From Transcripts to AI Agents: Knowledge Extraction, RAG Integration, and Robust Evaluation of Conversational AI Assistants
Krittin Pachtrachai, Petmongkon Pornpichitsuwan, Wachiravit Modecrua, Touchapon Kraisingkorn
TL;DR
The paper tackles the challenge of building reliable customer-facing AI assistants from noisy historical call transcripts by proposing a transcript-driven framework that combines grading, filtering, and retrieval-augmented grounding. Knowledge is extracted from curated transcripts and stored externally, enabling RAG grounding while keeping prompts lean, and performance is guided by a spectrum of prompt architectures from Early Escalation to Governed Execution. Evaluation uses a transcript-grounded user simulator and red-teaming to measure coverage, factual accuracy, rejection behavior, and robustness, showing that the approach can autonomously handle a meaningful portion of calls (approximately 30% in challenging domains) with high factual grounding and robust safety.
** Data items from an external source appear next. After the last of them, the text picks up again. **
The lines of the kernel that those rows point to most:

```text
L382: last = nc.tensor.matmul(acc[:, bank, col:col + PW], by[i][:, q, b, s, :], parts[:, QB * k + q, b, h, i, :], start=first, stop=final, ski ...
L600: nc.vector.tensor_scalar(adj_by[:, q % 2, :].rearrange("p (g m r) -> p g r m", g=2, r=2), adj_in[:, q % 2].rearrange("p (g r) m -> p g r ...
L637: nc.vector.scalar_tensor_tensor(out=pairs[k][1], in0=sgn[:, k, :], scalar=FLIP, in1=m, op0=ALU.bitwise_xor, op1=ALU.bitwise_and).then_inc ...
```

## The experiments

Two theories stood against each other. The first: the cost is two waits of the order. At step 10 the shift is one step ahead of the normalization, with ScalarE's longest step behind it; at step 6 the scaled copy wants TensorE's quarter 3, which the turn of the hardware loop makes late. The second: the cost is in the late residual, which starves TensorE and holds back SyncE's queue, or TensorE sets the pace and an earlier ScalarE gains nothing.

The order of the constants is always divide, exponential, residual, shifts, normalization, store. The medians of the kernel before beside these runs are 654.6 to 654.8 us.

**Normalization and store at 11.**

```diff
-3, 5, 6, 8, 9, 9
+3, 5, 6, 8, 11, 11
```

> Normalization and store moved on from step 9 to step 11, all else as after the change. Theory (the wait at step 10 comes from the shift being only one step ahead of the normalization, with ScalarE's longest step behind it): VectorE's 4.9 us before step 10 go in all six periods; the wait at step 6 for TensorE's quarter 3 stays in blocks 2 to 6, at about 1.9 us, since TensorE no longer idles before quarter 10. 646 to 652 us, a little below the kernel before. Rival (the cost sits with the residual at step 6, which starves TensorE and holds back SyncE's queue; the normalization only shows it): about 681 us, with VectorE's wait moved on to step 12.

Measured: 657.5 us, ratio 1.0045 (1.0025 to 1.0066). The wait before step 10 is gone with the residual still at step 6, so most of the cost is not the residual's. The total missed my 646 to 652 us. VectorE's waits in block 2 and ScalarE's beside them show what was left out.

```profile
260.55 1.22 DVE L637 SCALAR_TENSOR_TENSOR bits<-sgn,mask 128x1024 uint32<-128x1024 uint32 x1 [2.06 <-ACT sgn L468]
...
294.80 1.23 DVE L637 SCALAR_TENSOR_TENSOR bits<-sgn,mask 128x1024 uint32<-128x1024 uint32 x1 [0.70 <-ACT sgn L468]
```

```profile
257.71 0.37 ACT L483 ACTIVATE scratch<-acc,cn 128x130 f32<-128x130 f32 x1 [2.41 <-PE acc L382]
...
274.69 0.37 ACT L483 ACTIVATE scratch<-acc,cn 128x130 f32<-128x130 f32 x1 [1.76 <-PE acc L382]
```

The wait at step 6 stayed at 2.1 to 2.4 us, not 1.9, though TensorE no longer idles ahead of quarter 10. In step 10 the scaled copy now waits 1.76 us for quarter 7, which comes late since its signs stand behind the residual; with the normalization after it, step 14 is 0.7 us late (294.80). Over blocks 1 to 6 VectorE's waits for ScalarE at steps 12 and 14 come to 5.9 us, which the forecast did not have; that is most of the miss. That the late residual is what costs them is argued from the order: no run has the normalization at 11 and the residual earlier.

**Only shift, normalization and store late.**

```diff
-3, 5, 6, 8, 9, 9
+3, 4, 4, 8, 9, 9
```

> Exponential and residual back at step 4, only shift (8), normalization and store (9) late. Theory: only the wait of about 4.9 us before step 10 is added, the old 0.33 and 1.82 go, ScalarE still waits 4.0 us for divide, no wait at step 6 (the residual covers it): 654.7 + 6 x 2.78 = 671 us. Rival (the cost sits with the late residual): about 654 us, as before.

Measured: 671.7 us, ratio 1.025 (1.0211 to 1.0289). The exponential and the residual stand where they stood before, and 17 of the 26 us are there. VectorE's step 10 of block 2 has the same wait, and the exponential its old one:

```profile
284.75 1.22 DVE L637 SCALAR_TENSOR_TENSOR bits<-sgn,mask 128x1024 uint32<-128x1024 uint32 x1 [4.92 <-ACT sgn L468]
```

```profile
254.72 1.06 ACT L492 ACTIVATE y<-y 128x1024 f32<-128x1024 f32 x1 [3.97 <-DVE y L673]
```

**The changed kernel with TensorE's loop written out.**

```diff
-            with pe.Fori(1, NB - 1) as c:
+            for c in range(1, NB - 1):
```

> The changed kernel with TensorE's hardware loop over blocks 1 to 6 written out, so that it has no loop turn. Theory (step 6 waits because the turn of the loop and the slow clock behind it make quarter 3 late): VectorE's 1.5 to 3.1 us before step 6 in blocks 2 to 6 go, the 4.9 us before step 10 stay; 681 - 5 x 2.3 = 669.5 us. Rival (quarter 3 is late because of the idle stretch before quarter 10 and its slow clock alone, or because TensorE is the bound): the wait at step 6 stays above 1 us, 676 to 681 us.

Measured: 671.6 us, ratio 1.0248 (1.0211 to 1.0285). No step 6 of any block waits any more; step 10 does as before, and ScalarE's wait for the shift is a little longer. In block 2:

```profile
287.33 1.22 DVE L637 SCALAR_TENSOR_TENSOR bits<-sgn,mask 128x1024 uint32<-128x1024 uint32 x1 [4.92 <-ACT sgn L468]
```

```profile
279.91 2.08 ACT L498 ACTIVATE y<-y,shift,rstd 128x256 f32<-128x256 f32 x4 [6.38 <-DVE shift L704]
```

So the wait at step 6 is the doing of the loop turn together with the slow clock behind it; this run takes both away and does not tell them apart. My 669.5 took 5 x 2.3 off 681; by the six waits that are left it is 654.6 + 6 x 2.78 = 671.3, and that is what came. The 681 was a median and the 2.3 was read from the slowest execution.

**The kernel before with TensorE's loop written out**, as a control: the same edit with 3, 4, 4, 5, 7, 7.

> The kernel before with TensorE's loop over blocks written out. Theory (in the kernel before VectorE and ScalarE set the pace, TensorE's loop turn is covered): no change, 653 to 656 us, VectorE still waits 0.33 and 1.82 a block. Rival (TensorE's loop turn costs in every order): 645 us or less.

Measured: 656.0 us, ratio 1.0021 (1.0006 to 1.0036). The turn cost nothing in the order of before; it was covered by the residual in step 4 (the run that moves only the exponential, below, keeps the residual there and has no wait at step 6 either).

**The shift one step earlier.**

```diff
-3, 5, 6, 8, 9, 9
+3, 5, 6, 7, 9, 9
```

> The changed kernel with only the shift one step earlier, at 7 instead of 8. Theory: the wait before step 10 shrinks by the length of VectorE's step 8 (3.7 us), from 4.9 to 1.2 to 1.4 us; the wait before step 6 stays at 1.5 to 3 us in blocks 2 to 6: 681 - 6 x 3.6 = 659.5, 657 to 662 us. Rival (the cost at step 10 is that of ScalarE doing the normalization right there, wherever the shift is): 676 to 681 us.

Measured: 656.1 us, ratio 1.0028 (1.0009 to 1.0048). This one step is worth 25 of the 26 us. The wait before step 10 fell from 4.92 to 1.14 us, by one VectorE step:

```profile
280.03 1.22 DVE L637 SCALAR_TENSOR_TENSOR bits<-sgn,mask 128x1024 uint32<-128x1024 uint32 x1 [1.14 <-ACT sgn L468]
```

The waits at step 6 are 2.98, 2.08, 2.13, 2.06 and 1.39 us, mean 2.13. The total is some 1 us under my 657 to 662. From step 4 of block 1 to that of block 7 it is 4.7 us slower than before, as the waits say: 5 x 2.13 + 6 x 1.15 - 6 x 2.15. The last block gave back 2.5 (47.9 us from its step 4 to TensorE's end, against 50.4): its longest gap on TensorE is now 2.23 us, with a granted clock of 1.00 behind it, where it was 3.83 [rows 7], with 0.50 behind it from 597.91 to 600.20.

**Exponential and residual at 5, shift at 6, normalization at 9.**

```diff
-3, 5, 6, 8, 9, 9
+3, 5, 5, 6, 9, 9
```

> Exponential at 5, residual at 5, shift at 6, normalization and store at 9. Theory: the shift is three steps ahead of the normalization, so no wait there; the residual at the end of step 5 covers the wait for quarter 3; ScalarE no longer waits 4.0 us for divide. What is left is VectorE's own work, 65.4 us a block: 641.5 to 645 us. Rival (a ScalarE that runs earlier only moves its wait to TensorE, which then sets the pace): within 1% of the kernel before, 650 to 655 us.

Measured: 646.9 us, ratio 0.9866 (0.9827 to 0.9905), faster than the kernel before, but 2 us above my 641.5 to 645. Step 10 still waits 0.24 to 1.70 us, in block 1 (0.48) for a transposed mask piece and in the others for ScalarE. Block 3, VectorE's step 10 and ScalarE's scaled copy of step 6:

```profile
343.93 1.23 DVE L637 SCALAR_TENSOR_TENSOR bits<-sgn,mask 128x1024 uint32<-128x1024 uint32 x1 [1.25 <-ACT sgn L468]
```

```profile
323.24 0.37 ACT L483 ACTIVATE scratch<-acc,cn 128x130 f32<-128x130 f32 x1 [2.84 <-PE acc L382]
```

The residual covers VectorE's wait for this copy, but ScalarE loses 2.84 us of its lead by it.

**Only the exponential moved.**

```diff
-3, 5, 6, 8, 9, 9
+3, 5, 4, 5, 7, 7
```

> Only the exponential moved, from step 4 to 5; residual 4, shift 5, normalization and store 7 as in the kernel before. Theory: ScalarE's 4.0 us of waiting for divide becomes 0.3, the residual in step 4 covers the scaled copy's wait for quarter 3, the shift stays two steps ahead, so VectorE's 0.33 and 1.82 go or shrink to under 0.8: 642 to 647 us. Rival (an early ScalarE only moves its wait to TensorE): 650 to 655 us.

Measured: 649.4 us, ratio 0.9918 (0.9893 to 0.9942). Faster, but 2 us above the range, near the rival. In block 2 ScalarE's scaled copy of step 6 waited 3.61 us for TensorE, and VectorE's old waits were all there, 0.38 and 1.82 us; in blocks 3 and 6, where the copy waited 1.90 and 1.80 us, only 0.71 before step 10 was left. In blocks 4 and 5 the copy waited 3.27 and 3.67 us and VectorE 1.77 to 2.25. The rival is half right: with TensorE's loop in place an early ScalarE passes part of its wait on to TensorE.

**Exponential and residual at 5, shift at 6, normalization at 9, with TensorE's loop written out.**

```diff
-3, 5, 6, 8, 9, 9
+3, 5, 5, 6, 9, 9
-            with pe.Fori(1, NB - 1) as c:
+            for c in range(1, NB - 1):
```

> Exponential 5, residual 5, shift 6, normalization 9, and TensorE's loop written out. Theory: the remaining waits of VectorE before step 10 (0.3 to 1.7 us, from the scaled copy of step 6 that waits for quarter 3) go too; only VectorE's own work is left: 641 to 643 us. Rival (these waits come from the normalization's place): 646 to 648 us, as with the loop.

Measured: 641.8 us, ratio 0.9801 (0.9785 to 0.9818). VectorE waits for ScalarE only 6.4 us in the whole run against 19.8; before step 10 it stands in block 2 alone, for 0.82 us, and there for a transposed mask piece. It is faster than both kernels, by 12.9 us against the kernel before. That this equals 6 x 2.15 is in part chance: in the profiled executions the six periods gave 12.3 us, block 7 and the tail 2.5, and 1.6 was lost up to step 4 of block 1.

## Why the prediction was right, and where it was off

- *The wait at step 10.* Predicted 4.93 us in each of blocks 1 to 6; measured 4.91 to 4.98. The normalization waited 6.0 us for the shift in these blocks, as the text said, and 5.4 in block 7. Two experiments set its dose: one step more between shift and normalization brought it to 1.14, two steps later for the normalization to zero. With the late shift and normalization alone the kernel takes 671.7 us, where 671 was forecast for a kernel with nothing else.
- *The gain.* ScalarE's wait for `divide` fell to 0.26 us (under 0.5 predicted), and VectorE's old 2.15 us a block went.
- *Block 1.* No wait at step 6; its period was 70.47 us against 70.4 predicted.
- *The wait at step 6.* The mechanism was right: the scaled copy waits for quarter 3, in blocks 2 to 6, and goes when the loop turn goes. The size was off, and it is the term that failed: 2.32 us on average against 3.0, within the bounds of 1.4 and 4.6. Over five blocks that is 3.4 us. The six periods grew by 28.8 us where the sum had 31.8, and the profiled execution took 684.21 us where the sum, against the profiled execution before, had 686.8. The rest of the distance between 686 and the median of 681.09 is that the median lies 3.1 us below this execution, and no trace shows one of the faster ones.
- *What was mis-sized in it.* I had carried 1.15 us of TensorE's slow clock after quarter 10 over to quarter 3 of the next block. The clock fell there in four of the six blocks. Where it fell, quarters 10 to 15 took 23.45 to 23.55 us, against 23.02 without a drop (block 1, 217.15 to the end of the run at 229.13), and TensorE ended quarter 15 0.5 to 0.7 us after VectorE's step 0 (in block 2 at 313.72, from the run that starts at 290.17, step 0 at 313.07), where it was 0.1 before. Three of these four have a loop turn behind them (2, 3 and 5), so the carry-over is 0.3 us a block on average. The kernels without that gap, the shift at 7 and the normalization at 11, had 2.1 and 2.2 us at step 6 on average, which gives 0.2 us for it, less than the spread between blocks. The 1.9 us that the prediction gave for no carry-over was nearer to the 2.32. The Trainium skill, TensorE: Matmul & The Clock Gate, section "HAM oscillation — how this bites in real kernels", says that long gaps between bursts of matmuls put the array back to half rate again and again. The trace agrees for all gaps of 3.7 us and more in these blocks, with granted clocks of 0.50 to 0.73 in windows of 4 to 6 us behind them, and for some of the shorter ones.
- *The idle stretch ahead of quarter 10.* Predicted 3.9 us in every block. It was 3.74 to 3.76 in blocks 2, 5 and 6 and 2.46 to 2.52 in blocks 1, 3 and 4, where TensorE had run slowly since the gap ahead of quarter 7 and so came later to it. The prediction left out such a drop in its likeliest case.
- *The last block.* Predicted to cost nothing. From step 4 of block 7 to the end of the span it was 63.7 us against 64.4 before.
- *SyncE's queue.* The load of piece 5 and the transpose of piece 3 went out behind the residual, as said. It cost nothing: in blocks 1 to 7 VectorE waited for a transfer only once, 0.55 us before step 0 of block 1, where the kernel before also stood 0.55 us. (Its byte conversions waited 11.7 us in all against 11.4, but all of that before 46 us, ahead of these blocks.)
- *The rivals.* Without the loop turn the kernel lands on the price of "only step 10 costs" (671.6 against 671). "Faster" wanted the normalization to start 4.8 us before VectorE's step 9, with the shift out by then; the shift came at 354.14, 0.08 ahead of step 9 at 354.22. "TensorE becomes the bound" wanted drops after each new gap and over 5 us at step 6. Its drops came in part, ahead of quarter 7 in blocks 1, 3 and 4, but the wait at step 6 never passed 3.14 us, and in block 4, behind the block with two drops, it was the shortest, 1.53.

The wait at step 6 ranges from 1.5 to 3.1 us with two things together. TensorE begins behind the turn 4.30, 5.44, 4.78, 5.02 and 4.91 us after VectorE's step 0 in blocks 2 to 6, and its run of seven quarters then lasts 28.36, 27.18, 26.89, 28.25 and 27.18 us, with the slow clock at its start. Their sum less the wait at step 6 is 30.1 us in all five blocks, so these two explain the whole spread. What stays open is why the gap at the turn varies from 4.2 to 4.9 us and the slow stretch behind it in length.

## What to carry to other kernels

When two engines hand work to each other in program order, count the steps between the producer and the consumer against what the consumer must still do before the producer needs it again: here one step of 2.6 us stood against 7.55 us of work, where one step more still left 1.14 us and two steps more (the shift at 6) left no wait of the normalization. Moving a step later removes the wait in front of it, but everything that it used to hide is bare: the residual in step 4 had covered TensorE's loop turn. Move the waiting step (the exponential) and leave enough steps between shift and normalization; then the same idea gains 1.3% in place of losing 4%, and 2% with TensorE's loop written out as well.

The findings highlight the critical role of structured, governance-oriented prompt design over domain-specific tailoring for cross-domain generalization and safe production deployment in real-world call centers.
Abstract
Building reliable conversational AI assistants for customer-facing industries remains challenging due to noisy conversational data, fragmented knowledge, and the requirement for accurate human hand-off - particularly in domains that depend heavily on real-time information. This paper presents an end-to-end framework for constructing and evaluating a conversational AI assistant directly from historical call transcripts. Incoming transcripts are first graded using a simplified adaptation of the PIPA framework, focusing on observation alignment and appropriate response behavior, and are filtered to retain only high-quality interactions exhibiting coherent flow and effective human agent responses. Structured knowledge is then extracted from curated transcripts using large language models (LLMs) and deployed as the sole grounding source in a Retrieval-Augmented Generation (RAG) pipeline. Assistant behavior is governed through systematic prompt tuning, progressing from monolithic prompts to lean, modular, and governed designs that ensure consistency, safety, and controllable execution. Evaluation is conducted using a transcript-grounded user simulator, enabling quantitative measurement of call coverage, factual accuracy, and human escalation behavior. Additional red teaming assesses robustness against prompt injection, out-of-scope, and out-of-context attacks. Experiments are conducted in the Real Estate and Specialist Recruitment domains, which are intentionally challenging and currently suboptimal for automation due to their reliance on real-time data. Despite these constraints, the assistant autonomously handles approximately 30 percents of calls, achieves near-perfect factual accuracy and rejection behavior, and demonstrates strong robustness under adversarial testing.